CMI-RewardBench: Evaluating Music Reward Models with Compositional Multimodal Instruction
Published in ICML 2026, 2026
Recommended citation: Yinghao Ma, Haiwen Xia, Hewei Gao, Weixiong Chen, Yuxin Ye, Yuchen Yang, Sungkyun Chang, Mingshuo Ding, Yizhi Li, Ruibin Yuan, Simon Dixon, Emmanouil Benetos. (2026). "CMI-RewardBench: Evaluating Music Reward Models with Compositional Multimodal Instruction." ICML 2026. https://arxiv.org/abs/2603.00610
CMI-RewardBench evaluates music reward models with compositional multimodal instructions and introduces a new benchmark for generated audio preference learning.

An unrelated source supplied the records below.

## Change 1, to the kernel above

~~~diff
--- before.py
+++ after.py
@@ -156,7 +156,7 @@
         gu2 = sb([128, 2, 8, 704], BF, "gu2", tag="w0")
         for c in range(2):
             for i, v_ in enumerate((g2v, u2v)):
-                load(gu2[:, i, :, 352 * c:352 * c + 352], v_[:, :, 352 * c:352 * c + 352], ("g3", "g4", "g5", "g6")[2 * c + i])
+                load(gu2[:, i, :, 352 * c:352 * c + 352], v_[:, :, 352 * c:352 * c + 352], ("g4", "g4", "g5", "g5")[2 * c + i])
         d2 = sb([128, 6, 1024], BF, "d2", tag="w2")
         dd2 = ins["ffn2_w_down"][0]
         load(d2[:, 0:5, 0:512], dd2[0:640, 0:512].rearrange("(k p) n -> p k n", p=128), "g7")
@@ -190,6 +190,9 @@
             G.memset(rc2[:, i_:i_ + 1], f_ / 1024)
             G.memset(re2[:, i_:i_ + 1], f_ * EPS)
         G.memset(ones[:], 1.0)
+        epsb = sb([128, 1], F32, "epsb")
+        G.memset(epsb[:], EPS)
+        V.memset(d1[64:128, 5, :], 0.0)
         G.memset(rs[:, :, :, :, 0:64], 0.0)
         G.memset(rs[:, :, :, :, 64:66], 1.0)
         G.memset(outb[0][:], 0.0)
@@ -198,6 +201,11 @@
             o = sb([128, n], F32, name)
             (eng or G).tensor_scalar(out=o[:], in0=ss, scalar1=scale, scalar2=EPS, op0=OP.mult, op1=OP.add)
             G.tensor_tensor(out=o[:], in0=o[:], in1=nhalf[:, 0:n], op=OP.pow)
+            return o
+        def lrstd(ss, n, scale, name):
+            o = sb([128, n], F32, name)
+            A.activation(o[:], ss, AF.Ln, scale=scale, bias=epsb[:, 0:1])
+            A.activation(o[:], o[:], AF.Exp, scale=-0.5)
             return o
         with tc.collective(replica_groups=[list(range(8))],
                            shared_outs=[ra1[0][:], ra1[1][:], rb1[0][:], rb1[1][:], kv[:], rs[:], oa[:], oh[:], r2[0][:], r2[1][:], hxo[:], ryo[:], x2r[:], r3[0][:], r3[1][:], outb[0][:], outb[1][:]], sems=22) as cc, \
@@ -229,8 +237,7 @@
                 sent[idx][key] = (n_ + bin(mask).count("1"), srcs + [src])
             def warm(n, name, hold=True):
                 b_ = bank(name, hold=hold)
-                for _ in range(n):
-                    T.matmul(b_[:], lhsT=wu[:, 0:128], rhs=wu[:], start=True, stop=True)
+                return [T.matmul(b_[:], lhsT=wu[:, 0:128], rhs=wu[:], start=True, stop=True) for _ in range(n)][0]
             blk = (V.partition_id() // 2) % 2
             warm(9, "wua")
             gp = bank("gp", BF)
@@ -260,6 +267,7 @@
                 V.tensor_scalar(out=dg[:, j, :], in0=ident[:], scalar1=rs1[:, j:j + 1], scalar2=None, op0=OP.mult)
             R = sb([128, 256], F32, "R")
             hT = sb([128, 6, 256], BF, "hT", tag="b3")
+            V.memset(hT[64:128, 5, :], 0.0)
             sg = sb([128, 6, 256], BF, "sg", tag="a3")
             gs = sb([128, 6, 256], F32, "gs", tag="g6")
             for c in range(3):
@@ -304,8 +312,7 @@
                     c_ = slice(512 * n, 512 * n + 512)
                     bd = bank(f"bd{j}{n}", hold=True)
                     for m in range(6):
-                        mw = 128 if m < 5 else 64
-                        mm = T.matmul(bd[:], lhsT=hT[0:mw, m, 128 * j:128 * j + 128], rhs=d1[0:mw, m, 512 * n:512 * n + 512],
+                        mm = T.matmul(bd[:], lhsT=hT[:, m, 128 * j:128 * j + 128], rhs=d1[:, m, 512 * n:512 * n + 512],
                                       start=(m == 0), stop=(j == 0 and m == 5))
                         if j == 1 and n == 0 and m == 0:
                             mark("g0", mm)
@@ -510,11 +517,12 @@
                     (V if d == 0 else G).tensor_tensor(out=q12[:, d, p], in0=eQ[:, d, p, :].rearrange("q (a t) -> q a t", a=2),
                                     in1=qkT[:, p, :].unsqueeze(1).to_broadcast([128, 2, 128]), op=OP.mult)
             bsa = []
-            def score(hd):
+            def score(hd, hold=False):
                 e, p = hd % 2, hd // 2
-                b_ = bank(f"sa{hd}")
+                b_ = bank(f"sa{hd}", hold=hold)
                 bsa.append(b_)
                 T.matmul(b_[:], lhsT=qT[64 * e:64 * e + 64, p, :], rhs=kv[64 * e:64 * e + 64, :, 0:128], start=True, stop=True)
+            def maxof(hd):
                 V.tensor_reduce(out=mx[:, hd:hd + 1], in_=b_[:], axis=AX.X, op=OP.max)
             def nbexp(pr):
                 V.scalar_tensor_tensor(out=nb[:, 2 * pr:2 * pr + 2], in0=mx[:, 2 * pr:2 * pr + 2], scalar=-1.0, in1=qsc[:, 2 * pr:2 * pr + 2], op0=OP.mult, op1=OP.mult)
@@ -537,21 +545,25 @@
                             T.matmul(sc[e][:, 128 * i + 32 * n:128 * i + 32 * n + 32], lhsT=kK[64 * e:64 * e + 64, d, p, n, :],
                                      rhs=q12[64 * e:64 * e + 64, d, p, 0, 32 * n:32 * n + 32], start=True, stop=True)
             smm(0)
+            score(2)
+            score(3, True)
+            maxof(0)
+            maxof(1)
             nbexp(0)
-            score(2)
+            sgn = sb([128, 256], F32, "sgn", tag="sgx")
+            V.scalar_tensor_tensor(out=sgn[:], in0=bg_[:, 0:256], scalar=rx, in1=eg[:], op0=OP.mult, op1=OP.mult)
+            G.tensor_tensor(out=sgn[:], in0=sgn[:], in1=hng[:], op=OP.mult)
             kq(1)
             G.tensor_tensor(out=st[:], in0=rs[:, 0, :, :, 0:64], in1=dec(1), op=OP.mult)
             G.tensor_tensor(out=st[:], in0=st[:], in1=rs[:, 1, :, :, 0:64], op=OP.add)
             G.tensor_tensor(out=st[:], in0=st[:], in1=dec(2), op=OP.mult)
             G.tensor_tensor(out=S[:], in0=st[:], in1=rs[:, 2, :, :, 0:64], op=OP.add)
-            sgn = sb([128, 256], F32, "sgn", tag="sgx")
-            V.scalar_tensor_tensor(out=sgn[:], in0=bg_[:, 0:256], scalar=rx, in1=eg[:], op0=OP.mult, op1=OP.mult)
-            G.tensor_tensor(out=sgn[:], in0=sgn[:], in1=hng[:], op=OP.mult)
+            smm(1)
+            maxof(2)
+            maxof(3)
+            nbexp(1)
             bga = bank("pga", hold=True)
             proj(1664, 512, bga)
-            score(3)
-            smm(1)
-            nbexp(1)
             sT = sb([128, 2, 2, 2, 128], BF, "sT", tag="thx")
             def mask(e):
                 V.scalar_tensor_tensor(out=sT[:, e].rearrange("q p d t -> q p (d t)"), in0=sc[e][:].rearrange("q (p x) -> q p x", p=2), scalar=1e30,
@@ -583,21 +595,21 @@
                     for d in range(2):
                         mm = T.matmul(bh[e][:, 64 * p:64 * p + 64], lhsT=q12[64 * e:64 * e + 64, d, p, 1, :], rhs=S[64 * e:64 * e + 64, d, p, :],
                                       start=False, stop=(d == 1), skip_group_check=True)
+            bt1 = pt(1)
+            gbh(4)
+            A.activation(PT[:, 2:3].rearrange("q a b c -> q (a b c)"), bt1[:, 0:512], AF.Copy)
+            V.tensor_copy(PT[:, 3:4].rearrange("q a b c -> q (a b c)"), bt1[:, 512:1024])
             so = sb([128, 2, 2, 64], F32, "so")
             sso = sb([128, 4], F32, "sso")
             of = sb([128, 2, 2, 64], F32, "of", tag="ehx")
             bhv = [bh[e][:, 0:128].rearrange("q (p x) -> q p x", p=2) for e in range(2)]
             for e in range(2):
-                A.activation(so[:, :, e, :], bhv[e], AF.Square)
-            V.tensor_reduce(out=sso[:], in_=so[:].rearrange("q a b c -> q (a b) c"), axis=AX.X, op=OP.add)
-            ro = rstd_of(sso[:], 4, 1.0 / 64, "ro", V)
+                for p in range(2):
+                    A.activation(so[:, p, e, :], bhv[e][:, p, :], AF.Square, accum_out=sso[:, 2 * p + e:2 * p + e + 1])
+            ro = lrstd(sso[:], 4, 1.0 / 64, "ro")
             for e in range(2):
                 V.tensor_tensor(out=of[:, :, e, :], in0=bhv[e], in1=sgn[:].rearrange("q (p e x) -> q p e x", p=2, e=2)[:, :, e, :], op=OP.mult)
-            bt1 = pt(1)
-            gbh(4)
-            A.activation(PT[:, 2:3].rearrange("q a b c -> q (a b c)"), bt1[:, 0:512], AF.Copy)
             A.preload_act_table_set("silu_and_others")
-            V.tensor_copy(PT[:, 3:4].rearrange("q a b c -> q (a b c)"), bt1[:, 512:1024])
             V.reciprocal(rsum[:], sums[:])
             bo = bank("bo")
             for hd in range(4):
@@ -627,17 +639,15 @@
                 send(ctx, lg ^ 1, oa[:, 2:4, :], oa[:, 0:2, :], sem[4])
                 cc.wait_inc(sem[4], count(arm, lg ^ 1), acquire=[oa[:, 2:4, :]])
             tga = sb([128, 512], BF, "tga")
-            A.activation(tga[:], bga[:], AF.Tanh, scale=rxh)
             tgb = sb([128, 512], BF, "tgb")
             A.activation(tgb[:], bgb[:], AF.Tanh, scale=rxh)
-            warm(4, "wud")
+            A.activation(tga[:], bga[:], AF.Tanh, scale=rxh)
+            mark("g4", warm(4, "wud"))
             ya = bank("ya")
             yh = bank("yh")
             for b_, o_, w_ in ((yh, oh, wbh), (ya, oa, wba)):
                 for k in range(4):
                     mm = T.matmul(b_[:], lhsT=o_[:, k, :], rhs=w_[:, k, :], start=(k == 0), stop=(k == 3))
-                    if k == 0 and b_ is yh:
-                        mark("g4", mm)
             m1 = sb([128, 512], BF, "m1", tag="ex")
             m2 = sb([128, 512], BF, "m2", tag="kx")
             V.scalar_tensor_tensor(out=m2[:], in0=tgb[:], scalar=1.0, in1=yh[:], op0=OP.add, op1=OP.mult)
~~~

- Introduced a new task for evaluating generated audio from compositional music instructions.
- Created the CMI-Pref dataset using 23 music generation models, with 110k LLM-labeled preferences, 797 hours of generated audio, and a human-labeled subset containing 4027 preference labels.
- Built CMI-RewardBench to evaluate preference learning methods on compositional multimodal music instructions.
- Trained a parameter-efficient reward model that reaches near-SOTA correlation with human labels across multiple evaluation protocols and supports inference-time scaling for music generation models.